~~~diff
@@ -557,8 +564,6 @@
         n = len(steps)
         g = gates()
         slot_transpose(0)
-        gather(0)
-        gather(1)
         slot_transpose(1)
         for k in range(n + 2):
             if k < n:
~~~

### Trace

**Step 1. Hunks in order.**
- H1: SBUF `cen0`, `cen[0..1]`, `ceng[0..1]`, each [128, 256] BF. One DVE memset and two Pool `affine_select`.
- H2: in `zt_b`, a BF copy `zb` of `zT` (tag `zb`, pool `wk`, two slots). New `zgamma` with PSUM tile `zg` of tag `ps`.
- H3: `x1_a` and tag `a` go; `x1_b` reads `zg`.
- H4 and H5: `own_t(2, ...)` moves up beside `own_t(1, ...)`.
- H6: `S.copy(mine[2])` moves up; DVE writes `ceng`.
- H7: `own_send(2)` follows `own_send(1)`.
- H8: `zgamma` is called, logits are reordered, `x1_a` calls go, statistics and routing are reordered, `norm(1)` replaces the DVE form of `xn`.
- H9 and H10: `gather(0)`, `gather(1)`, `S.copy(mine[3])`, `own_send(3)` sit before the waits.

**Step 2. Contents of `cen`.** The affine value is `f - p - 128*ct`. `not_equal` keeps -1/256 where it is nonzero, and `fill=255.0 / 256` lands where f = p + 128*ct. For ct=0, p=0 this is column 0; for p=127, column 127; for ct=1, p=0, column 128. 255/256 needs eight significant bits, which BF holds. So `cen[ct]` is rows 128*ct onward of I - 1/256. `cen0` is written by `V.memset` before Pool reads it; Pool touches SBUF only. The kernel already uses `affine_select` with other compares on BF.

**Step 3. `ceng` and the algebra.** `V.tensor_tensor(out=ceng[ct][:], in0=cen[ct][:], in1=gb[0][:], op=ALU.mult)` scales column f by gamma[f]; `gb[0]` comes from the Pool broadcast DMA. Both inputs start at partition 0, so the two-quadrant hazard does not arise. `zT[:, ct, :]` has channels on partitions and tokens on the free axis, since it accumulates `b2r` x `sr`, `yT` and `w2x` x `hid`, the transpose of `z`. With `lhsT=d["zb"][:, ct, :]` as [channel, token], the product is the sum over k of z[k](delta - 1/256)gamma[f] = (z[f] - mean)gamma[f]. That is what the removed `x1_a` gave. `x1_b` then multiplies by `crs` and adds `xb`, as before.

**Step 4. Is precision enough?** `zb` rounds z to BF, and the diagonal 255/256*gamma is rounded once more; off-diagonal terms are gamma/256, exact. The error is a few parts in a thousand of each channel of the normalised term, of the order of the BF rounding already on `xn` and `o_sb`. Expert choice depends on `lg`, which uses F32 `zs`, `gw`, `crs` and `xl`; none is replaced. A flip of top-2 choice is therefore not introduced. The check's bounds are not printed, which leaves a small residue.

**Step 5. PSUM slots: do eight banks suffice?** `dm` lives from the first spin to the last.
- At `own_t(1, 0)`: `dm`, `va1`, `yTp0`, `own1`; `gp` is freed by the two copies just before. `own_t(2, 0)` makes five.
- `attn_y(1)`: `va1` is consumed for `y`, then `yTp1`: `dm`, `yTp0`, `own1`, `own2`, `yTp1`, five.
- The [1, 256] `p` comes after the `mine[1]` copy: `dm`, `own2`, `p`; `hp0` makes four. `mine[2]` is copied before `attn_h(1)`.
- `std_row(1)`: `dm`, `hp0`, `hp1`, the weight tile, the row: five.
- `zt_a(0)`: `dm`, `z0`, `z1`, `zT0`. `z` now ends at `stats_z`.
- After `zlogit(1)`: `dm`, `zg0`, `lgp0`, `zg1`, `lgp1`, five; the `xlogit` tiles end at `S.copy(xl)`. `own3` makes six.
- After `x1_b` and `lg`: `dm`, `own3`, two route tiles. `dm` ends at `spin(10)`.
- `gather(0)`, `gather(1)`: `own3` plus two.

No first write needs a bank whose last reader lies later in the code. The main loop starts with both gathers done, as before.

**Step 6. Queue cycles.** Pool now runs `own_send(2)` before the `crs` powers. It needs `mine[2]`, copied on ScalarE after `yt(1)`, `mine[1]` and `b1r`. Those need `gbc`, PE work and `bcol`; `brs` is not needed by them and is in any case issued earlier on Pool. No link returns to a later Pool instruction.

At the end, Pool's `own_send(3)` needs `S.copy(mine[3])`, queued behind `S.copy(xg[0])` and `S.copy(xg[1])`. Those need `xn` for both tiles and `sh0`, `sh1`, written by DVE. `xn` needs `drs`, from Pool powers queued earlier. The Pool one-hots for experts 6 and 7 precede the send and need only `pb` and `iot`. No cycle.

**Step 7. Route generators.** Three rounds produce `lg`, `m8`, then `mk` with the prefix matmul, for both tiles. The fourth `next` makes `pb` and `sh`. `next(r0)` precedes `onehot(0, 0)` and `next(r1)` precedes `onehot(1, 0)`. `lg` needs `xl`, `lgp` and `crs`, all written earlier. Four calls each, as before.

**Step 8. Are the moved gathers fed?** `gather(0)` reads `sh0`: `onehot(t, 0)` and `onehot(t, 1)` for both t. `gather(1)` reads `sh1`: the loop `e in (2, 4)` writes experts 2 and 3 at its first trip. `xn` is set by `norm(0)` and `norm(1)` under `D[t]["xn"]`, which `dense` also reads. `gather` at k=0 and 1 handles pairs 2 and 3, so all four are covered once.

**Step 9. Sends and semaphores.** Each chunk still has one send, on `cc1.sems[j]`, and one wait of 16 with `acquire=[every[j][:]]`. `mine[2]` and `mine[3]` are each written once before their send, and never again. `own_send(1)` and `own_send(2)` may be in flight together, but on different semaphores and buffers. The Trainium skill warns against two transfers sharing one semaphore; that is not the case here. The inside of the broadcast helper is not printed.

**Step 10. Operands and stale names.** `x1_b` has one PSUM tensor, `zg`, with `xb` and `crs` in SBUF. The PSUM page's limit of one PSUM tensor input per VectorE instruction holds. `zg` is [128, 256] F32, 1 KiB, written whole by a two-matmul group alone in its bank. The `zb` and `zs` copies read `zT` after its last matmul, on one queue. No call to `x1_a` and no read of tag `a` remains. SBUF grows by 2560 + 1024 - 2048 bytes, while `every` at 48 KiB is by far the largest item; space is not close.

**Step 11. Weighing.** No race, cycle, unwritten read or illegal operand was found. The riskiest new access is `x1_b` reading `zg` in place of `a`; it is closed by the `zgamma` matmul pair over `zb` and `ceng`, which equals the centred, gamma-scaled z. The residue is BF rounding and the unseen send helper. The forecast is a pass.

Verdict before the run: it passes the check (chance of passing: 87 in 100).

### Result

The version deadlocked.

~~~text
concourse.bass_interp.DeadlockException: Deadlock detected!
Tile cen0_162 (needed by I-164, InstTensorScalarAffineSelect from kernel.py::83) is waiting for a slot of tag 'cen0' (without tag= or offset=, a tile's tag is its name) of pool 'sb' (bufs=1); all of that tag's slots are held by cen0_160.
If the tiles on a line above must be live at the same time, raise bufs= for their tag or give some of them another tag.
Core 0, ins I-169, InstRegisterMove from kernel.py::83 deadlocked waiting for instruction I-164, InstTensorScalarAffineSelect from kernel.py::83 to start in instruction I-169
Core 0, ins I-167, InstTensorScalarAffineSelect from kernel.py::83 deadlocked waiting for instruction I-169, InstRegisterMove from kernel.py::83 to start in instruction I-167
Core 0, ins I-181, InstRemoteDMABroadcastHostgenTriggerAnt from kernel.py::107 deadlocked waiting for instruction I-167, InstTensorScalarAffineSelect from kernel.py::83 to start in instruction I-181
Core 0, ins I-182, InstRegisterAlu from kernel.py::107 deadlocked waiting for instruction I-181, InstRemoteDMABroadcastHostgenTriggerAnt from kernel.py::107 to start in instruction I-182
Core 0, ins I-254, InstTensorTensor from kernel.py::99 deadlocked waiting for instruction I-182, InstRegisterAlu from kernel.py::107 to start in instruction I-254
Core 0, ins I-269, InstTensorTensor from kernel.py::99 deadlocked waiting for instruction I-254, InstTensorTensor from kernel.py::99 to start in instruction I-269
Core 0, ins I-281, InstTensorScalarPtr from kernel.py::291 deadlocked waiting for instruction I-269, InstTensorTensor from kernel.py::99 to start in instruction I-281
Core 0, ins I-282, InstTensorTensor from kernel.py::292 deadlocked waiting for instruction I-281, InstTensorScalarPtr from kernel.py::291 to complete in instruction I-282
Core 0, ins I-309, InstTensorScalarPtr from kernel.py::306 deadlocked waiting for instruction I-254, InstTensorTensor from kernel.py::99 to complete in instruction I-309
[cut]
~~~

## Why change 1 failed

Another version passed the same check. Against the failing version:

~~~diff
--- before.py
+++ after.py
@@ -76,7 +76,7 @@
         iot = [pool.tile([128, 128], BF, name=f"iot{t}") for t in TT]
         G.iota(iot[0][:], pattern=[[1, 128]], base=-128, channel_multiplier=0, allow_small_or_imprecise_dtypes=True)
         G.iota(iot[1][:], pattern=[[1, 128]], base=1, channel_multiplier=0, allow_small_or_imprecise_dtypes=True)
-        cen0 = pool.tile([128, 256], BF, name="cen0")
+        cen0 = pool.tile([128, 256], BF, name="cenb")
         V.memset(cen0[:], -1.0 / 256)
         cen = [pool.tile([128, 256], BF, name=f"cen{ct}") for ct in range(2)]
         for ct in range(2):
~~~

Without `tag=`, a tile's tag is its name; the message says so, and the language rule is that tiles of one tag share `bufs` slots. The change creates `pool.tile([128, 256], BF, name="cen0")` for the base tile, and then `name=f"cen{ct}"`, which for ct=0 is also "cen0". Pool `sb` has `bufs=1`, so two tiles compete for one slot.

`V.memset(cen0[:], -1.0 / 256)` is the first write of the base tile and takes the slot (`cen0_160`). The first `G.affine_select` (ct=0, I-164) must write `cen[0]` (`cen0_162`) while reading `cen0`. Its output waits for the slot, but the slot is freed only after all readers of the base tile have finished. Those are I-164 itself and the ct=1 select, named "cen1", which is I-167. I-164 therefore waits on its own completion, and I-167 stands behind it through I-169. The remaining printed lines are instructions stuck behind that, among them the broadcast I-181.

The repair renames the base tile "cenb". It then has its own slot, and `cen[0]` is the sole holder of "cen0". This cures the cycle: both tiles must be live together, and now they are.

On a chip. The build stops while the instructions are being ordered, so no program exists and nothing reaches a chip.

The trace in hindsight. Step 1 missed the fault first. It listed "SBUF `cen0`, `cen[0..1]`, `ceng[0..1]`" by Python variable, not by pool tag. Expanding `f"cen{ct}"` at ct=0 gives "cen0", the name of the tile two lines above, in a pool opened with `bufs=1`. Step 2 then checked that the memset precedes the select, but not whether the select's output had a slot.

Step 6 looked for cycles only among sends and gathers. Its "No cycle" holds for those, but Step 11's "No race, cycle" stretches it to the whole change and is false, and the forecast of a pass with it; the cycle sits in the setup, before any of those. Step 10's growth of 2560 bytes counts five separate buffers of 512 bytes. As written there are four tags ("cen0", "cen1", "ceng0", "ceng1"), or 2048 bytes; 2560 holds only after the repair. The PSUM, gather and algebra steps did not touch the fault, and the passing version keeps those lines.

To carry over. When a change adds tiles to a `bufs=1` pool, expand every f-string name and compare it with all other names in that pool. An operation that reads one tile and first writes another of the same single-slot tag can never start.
---------------
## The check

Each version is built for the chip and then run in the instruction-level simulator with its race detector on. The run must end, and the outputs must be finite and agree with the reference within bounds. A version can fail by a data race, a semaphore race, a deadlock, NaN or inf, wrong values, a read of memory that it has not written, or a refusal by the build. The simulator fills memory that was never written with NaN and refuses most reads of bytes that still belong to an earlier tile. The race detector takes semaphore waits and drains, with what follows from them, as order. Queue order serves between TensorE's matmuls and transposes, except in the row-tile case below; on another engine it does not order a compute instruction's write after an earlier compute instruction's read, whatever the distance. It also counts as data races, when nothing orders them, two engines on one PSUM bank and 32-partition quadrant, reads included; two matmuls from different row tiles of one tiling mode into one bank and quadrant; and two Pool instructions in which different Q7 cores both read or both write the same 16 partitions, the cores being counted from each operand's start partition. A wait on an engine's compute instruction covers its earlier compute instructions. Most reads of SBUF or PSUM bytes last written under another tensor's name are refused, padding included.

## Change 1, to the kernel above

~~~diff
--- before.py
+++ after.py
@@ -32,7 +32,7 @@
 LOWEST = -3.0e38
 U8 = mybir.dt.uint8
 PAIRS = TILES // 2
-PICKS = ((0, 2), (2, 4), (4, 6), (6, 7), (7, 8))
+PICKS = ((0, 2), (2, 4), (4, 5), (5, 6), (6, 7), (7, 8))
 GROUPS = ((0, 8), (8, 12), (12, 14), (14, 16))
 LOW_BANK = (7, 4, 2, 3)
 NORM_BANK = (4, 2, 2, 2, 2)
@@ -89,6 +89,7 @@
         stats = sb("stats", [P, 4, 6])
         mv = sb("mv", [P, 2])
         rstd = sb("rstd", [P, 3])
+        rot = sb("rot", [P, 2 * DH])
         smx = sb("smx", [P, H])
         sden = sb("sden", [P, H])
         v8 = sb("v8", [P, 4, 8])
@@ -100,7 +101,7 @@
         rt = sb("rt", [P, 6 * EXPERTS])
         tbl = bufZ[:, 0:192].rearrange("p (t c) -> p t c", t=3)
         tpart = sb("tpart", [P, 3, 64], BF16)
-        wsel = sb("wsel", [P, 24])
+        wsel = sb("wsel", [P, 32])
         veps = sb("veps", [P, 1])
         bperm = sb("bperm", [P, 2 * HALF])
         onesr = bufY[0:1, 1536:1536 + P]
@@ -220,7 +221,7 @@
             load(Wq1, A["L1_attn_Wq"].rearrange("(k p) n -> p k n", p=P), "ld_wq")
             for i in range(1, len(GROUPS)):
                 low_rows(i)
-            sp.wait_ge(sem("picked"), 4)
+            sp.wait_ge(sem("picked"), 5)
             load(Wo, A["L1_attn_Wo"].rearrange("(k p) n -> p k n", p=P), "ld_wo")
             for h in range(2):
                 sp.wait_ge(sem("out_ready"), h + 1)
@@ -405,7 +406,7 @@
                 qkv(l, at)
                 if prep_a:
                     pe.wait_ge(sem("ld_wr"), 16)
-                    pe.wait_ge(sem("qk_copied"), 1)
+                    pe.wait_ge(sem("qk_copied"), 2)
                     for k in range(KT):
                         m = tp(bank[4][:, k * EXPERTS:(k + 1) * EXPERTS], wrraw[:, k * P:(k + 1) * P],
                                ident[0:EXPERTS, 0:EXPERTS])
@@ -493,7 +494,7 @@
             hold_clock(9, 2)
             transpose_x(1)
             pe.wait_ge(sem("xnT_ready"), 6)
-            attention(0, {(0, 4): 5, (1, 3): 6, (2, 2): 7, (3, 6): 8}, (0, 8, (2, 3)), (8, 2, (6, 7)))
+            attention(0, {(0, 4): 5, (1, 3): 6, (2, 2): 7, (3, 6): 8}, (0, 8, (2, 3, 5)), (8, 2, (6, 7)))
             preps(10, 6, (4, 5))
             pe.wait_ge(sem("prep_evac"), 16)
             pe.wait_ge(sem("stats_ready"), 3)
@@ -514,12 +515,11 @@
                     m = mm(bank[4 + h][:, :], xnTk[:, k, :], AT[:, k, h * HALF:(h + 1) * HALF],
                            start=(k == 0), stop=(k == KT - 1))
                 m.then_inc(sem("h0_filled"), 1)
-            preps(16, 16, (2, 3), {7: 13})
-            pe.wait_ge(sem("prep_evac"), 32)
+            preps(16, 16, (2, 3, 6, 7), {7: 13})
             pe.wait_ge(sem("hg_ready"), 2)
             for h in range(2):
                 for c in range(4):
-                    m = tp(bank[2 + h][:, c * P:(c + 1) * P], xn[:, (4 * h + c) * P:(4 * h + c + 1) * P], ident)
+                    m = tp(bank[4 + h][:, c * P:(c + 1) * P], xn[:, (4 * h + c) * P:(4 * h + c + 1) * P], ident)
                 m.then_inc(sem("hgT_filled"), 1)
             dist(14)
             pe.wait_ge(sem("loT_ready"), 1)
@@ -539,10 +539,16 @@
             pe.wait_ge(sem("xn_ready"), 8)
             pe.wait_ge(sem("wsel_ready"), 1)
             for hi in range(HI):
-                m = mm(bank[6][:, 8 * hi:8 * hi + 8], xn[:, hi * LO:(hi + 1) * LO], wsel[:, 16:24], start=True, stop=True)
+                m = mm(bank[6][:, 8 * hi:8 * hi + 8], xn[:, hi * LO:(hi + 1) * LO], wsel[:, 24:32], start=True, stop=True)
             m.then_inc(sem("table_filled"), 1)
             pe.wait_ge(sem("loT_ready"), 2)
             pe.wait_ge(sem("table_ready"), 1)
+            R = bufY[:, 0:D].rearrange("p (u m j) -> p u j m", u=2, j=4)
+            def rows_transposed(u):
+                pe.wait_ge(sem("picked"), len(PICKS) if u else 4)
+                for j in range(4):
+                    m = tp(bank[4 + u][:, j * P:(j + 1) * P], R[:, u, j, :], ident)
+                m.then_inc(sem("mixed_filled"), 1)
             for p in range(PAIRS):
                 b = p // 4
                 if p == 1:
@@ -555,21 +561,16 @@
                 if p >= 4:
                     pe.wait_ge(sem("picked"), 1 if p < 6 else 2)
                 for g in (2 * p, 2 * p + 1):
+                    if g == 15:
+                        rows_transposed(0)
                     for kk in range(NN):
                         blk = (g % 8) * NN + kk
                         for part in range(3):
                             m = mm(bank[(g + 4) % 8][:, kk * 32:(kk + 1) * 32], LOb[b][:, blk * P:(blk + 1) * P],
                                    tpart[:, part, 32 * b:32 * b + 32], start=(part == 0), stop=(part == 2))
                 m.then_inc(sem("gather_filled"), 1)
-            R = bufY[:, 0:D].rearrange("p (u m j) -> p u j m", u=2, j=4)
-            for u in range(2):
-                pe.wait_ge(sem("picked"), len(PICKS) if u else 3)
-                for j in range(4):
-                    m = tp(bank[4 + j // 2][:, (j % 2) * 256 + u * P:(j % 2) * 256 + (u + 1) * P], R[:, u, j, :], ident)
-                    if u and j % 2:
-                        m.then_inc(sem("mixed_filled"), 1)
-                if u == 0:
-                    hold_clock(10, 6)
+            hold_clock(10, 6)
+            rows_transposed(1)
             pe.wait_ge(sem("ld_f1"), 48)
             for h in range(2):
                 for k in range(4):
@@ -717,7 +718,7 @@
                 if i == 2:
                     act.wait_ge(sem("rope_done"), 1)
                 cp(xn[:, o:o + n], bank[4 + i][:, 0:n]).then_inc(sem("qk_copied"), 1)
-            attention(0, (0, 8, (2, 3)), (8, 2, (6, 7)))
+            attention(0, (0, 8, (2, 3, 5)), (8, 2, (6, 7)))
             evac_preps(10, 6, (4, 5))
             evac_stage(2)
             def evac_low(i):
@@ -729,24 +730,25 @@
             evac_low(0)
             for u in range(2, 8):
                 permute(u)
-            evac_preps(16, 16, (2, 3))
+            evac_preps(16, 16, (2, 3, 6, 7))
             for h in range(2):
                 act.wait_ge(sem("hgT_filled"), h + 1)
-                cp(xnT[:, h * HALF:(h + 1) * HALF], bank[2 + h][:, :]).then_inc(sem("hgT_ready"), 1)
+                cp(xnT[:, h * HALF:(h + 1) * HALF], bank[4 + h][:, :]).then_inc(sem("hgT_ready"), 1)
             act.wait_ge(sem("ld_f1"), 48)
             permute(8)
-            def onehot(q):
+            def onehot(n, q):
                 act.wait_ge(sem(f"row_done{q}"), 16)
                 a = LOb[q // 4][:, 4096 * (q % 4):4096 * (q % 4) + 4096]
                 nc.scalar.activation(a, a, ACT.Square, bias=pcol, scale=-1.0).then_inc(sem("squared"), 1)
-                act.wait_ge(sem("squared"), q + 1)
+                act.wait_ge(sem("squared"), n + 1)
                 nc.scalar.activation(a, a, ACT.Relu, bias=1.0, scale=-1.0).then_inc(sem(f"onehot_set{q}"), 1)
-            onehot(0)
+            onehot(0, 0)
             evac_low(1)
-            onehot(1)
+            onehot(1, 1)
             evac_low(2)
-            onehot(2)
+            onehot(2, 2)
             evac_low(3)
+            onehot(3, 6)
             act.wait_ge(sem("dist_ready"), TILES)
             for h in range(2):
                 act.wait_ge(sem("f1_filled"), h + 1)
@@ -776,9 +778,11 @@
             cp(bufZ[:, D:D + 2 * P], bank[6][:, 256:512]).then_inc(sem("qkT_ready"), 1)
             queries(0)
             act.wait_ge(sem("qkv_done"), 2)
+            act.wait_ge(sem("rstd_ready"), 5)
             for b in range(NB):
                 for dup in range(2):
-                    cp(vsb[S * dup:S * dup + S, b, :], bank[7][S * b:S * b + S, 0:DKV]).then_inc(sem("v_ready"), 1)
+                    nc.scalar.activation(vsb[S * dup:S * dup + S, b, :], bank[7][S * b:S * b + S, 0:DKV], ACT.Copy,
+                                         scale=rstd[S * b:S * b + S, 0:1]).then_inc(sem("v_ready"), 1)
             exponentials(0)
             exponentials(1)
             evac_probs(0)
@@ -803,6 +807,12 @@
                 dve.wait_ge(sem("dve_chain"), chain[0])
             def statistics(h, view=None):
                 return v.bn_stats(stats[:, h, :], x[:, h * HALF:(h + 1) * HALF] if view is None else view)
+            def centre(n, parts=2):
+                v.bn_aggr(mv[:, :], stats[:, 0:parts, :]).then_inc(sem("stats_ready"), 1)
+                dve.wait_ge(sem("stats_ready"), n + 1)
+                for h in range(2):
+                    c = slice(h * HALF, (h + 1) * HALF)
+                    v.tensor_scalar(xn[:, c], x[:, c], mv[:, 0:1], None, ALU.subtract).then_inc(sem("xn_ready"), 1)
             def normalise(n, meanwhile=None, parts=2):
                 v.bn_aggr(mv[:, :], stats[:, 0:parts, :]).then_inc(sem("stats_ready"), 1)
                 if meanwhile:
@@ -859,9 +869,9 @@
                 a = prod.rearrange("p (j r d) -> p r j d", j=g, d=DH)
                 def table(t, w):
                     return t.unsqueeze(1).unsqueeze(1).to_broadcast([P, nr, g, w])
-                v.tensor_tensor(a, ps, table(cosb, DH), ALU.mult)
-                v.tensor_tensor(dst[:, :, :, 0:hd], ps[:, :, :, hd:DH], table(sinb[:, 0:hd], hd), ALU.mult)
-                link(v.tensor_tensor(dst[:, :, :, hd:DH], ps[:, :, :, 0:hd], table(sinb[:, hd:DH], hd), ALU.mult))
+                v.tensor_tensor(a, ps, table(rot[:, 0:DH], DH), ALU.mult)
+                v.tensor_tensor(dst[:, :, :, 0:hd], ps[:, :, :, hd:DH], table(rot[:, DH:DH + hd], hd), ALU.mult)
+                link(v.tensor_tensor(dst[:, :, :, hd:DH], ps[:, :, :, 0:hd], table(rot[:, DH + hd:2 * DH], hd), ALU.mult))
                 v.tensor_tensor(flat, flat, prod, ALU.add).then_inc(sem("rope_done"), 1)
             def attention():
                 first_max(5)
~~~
---------------
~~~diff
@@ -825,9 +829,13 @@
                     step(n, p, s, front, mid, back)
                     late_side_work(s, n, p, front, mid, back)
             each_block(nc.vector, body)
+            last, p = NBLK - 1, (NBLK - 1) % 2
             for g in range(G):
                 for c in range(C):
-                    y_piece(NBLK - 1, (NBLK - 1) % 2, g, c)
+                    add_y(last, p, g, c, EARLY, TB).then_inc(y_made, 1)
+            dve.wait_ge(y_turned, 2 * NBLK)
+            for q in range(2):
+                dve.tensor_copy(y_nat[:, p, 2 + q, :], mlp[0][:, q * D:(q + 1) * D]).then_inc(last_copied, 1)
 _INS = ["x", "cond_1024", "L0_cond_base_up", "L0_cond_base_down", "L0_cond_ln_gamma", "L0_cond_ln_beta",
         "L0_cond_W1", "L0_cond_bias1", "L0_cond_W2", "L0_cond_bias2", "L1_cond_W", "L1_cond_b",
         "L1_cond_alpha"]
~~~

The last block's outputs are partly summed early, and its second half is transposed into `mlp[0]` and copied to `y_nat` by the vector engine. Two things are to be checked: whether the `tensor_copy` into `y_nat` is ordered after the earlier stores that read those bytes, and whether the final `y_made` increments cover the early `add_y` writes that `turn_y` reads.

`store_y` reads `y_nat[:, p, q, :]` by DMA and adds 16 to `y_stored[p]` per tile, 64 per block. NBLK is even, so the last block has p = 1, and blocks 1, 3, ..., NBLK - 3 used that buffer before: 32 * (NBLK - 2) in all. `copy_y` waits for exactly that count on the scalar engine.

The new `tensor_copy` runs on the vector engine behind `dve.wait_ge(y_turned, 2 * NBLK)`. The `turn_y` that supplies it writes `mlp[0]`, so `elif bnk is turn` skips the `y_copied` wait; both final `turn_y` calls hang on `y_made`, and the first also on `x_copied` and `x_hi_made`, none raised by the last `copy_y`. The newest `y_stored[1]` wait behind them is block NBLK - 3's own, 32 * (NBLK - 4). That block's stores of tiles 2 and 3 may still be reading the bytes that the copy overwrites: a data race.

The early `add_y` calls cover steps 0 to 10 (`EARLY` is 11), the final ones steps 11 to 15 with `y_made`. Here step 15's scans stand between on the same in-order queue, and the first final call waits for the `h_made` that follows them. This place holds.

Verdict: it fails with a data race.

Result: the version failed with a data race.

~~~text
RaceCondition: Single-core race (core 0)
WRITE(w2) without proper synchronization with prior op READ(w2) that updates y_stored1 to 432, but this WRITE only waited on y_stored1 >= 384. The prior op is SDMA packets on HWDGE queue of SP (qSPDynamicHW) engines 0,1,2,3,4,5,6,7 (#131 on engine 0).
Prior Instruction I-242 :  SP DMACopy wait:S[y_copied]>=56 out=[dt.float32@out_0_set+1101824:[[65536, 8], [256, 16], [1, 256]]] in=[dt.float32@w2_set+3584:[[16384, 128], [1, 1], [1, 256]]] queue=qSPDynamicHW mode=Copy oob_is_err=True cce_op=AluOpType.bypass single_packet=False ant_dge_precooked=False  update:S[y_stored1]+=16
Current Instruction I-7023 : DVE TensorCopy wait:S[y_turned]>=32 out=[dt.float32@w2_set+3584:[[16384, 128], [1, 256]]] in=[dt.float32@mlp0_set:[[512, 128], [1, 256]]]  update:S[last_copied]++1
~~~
---------------
### TASK DETAILS
Repeat the entries above verbatim, but only from the line that has "Core 0, ins I-254, InstTensorTensor" down to the line that has "Core 0, ins I-282, InstTensorTensor", inclusive.

### SOLUTION FOR THIS PROBLEM
Core 0, ins I-254, InstTensorTensor from kernel.py::99 deadlocked waiting for instruction I-182, InstRegisterAlu from kernel.py::107 to start in instruction I-254
Core 0, ins I-269, InstTensorTensor from kernel.py::99 deadlocked waiting for instruction I-254, InstTensorTensor from kernel.py::99 to start in instruction I-269
Core 0, ins I-281, InstTensorScalarPtr from kernel.py::291 deadlocked waiting for instruction I-269, InstTensorTensor from kernel.py::99 to start in instruction I-281
Core 0, ins I-282, InstTensorTensor from kernel.py::292 deadlocked waiting for instruction I-281, InstTensorScalarPtr from kernel.py::291 to complete in instruction I-282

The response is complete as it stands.